_Extracted data:_
= Beginning of Section =

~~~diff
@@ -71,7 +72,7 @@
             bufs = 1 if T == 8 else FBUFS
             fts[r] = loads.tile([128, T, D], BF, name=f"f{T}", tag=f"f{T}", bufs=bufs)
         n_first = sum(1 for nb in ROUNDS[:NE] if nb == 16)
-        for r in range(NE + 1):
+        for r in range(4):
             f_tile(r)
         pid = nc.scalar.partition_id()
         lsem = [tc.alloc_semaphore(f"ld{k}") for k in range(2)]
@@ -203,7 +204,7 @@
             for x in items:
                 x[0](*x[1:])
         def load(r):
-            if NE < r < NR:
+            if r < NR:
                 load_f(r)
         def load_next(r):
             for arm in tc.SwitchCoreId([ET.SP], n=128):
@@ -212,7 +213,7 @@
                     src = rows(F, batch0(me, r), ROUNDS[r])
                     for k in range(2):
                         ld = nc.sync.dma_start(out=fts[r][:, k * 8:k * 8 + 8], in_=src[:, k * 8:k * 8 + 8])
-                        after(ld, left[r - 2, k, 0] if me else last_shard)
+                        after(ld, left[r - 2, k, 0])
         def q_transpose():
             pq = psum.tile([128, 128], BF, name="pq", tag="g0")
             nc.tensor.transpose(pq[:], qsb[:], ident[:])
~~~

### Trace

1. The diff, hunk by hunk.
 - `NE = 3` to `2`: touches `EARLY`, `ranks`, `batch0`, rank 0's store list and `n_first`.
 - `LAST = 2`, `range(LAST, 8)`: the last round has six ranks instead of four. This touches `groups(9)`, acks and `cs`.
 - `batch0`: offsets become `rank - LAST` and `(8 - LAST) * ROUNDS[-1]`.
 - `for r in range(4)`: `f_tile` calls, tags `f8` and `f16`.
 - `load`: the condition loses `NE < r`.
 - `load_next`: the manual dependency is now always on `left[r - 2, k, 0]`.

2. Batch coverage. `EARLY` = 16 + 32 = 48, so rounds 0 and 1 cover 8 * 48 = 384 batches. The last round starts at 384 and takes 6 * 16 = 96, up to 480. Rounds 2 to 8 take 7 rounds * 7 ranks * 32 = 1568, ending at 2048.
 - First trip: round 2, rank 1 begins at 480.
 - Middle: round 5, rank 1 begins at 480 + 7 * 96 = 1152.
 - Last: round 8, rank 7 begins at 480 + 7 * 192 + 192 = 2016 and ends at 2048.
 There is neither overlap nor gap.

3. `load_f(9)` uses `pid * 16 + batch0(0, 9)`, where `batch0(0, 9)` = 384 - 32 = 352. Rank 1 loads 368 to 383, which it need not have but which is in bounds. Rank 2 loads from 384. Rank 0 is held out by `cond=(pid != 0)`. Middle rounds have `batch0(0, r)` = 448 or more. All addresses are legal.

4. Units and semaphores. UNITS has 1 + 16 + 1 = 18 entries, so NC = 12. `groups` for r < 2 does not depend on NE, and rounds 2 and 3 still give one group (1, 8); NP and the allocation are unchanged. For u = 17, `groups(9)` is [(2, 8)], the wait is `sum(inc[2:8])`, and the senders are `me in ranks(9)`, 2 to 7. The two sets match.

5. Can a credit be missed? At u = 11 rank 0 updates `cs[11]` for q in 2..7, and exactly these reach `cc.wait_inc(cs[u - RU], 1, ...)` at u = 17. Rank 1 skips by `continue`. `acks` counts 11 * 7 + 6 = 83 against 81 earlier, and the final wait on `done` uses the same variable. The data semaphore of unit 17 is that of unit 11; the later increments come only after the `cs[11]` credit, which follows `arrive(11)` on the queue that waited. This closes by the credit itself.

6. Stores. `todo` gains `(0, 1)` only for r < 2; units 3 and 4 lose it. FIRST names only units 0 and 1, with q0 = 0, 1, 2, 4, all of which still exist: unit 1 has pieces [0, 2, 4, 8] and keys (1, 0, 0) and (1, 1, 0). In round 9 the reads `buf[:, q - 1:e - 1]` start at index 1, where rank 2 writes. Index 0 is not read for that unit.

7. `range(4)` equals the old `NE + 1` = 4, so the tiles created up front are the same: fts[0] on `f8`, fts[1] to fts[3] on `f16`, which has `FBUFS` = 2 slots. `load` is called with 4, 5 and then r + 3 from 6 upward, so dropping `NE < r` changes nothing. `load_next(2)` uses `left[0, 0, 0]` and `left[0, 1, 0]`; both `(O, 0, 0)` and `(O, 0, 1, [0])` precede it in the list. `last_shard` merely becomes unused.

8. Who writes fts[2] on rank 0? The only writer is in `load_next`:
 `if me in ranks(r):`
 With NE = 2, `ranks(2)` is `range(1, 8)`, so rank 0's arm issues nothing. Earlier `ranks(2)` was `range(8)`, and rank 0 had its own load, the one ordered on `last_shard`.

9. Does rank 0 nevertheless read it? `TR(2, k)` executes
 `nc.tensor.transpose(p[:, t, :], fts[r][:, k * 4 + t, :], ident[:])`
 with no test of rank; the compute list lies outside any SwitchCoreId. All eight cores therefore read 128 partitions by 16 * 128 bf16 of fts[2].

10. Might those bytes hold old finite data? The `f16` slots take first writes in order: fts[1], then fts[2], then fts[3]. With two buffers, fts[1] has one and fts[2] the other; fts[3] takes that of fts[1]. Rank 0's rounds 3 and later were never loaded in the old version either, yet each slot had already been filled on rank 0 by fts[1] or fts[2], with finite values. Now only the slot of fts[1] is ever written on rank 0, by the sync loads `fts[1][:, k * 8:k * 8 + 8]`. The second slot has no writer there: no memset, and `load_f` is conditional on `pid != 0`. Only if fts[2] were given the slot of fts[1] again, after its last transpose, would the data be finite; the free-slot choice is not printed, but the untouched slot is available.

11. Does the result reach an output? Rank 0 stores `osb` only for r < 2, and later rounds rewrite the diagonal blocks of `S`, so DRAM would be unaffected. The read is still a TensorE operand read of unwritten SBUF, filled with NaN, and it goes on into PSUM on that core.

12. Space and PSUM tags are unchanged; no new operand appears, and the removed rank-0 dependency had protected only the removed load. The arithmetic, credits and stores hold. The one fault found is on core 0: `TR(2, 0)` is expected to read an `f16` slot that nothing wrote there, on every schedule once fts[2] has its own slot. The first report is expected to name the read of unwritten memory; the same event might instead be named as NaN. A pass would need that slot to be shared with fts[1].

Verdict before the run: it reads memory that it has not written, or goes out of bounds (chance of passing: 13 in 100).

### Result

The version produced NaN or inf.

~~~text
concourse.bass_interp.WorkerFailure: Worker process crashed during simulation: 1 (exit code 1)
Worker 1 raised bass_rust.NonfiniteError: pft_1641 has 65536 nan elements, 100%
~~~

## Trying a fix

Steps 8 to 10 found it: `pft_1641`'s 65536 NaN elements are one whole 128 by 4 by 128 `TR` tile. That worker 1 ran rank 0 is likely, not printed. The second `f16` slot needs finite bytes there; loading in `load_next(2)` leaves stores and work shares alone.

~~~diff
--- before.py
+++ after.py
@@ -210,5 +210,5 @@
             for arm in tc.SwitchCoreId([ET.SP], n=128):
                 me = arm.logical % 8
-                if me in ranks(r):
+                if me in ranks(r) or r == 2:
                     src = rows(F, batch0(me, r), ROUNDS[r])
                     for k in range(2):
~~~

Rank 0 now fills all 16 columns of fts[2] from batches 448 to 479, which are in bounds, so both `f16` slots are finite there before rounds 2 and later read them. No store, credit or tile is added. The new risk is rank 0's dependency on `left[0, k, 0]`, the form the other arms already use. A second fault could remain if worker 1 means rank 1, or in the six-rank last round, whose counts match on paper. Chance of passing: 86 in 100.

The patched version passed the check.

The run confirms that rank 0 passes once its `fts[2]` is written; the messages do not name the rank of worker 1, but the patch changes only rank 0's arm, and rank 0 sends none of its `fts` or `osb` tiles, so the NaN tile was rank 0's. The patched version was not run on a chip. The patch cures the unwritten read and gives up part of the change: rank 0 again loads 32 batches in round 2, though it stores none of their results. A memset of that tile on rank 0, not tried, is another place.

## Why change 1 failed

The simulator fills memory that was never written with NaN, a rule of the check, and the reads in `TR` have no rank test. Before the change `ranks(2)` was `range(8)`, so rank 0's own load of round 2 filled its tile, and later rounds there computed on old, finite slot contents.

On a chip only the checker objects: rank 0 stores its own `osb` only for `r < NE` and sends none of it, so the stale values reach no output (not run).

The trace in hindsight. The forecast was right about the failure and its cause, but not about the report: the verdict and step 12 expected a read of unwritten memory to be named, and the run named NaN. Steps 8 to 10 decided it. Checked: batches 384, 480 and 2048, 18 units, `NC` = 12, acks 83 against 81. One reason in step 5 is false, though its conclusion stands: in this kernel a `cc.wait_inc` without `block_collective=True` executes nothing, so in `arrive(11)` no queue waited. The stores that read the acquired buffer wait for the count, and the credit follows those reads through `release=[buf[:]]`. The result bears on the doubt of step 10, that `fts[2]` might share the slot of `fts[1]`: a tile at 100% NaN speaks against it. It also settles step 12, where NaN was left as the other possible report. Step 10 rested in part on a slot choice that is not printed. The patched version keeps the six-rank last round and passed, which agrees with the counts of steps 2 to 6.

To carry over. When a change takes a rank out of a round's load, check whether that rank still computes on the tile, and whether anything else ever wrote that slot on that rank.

= End of Section =

_Task prompt:_ Every line above that holds "begins" should be copied out.

_Exercise result:_
 - First trip: round 2, rank 1 begins at 480.
 - Middle: round 5, rank 1 begins at 480 + 7 * 96 = 1152.
 - Last: round 8, rank 7 begins at 480 + 7 * 192 + 192 = 2016 and ends at 2048.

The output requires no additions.